Mindful eating means learning to mindfully nourish one's self-esteem in the Zen moment. As we reflect and understand our resistance to a healthy diet, we start to develop a wise mind by learning to accept ourselves right here and now rather than anguishing in the idealized disparity of where we are now and where we want to be in the future. Now, I'm not suggesting that in service of just being here and now, it's alright for everyone to line up at the Chuck Wagon for a big chow-down by casting off mindful restraint and impulse control. But what I am proposing as we all do our best to lose weight is that we not feed the demons of unwholesome thinking.

If we do slip or fall short of our mindful eating goals, it is important not to fall down the rabbit hole by lapsing into old negative self-judgment, self-contempt or self-hatred. To be mindful about our eating necessitates that we develop a wise mind to see clearly our emotional hunger, then to be able to slow down, wait and take a series of deep breaths before we go for that second or third helping. To have a wise mind means to be wise and open to identifying what we are feeling and thinking right before we get the desire to eat.

Ultimately, though, mindful eating is not so much about dieting but about our enlightened search for learning to acquire more self-love and acceptance in the cosmic game of transformation. Food, diet, weight gain and loss are only tools to skillfully enable us to spiritually develop.

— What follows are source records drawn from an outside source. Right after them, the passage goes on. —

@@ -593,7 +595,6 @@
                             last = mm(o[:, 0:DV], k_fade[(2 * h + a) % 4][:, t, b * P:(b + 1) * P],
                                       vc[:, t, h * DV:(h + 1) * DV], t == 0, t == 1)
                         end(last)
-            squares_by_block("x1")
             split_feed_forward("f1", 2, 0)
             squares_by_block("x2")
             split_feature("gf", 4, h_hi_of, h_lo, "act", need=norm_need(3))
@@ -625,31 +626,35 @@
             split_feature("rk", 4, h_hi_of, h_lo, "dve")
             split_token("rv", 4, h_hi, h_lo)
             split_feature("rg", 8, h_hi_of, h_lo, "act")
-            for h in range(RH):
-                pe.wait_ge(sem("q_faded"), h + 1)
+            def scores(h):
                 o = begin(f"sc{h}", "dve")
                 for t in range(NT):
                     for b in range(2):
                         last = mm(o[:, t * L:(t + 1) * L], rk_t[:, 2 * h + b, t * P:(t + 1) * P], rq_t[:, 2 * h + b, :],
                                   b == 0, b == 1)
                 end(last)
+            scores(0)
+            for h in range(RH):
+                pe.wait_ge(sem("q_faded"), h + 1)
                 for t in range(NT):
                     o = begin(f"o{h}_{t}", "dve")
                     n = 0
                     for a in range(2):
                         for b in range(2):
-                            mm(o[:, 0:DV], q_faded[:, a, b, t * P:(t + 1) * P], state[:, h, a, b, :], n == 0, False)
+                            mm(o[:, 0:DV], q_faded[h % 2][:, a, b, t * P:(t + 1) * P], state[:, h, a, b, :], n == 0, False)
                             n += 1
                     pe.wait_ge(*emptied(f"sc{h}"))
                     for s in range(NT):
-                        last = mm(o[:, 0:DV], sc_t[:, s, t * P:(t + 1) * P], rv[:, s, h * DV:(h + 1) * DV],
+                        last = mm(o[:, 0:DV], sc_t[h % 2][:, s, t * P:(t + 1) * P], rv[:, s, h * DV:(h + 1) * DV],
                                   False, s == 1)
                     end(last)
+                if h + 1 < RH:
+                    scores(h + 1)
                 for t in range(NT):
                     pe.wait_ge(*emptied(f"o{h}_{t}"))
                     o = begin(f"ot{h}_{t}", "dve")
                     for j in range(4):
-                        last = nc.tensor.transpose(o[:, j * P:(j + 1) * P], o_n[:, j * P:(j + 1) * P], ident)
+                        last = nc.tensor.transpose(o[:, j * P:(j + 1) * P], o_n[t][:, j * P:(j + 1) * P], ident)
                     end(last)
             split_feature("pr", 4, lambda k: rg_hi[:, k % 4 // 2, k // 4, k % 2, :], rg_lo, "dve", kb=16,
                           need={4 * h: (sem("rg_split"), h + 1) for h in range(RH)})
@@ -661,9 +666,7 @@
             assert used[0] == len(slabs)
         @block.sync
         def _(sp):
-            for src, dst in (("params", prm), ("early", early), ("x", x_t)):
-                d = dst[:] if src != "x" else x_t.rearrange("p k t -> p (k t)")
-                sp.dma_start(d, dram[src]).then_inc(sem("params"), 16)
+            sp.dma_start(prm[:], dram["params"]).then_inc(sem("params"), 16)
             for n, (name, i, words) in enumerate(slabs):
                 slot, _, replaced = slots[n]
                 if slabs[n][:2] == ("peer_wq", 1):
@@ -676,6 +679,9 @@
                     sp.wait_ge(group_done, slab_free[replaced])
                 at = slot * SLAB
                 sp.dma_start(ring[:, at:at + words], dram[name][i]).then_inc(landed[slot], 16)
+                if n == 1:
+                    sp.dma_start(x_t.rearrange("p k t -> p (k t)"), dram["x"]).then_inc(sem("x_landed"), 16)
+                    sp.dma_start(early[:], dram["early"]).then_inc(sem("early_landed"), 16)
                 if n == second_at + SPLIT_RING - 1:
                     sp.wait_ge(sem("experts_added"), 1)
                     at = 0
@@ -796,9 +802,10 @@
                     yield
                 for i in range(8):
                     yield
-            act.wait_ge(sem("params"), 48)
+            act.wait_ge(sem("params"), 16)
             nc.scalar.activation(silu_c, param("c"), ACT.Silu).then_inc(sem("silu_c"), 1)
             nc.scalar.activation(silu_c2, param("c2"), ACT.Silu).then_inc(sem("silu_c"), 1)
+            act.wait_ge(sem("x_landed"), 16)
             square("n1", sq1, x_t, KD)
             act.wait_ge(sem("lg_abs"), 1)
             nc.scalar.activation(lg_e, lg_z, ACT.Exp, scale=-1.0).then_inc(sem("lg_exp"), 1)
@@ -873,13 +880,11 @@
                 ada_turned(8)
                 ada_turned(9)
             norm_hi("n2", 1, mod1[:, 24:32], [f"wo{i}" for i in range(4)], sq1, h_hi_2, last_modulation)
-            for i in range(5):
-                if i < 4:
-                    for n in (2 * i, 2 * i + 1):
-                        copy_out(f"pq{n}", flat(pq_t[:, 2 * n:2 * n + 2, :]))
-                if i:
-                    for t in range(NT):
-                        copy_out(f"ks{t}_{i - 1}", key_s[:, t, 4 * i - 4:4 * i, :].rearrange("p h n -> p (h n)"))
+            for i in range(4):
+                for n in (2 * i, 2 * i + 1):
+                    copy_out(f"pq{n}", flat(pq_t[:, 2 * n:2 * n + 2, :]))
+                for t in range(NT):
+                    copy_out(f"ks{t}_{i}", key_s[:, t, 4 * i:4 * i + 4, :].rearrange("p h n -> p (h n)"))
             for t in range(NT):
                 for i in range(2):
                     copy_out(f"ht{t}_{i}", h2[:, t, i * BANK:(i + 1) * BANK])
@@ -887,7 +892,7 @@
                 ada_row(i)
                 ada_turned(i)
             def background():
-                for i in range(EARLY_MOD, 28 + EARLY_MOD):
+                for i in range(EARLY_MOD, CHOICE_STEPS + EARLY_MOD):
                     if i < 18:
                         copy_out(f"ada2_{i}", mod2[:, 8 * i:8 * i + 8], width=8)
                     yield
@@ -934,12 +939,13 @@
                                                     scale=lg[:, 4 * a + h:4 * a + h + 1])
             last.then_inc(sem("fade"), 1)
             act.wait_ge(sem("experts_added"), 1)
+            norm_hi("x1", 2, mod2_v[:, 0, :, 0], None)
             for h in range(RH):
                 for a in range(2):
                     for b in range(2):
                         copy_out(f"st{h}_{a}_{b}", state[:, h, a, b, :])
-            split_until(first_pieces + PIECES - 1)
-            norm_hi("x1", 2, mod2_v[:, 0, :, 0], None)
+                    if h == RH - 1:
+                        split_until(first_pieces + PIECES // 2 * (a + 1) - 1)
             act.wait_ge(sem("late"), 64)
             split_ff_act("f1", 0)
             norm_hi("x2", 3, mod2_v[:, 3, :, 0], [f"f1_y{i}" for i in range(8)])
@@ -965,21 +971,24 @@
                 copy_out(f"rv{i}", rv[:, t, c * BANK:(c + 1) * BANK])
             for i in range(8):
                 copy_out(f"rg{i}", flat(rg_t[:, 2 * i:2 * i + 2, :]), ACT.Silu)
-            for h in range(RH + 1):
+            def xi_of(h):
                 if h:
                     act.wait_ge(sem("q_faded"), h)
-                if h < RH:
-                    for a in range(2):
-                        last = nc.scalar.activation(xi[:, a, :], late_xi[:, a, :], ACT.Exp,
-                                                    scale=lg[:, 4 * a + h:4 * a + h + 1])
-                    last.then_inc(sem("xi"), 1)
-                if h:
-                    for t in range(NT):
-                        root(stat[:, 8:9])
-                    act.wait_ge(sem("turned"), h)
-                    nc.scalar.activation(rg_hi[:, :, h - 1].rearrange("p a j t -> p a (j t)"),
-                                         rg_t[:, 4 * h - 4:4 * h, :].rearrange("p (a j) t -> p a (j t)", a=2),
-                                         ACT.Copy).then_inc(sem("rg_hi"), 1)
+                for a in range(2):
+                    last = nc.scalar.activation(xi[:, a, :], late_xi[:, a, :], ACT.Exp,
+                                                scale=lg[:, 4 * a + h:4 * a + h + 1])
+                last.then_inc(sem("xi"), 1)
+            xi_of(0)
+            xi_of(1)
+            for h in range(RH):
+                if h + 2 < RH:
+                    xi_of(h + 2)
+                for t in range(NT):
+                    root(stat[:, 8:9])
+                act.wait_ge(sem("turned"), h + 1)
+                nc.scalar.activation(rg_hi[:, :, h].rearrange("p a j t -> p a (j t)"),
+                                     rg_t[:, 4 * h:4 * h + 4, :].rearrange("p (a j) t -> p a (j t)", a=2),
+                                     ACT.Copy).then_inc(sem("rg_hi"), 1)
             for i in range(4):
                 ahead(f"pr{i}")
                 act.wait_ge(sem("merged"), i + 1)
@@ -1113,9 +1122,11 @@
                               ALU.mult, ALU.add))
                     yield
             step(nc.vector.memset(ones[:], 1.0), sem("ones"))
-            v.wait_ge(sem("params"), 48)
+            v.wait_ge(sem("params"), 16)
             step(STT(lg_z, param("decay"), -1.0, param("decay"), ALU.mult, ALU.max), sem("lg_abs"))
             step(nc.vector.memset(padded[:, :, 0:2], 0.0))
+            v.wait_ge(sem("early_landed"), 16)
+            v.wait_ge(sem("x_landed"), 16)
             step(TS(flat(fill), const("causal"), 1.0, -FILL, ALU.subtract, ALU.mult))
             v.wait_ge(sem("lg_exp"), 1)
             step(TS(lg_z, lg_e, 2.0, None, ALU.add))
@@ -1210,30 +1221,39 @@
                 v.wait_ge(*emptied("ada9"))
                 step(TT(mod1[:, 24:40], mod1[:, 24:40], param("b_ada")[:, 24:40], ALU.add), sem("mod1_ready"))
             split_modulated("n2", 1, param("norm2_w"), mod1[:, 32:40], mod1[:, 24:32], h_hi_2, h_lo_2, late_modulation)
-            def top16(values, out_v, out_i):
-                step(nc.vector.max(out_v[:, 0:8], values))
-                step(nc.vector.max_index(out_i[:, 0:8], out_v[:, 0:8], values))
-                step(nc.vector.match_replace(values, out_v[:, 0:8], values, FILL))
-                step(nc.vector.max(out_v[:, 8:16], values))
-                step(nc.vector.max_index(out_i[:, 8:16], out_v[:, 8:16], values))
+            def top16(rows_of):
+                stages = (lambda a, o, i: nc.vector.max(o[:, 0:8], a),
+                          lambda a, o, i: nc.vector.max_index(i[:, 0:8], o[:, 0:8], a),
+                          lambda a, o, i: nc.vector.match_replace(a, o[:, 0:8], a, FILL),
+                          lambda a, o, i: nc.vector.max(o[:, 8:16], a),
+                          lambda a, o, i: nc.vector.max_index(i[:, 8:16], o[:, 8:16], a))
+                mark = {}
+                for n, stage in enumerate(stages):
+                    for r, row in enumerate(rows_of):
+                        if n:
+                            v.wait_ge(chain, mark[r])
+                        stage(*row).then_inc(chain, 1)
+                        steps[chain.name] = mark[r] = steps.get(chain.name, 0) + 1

In Zen the symbol of the self is a monk polishing a tile. The student says to the master, "My tile is getting shiny. When do I stop?" The master replies that we never stop because our goal is not a shiny tile but a mindful and enlightened self. The small gain of losing weight leads to a more significant gain of self-love, tolerance and understanding. This also applies to any change we desire to manifest in our lives, whether it is our self-image, relationships or career.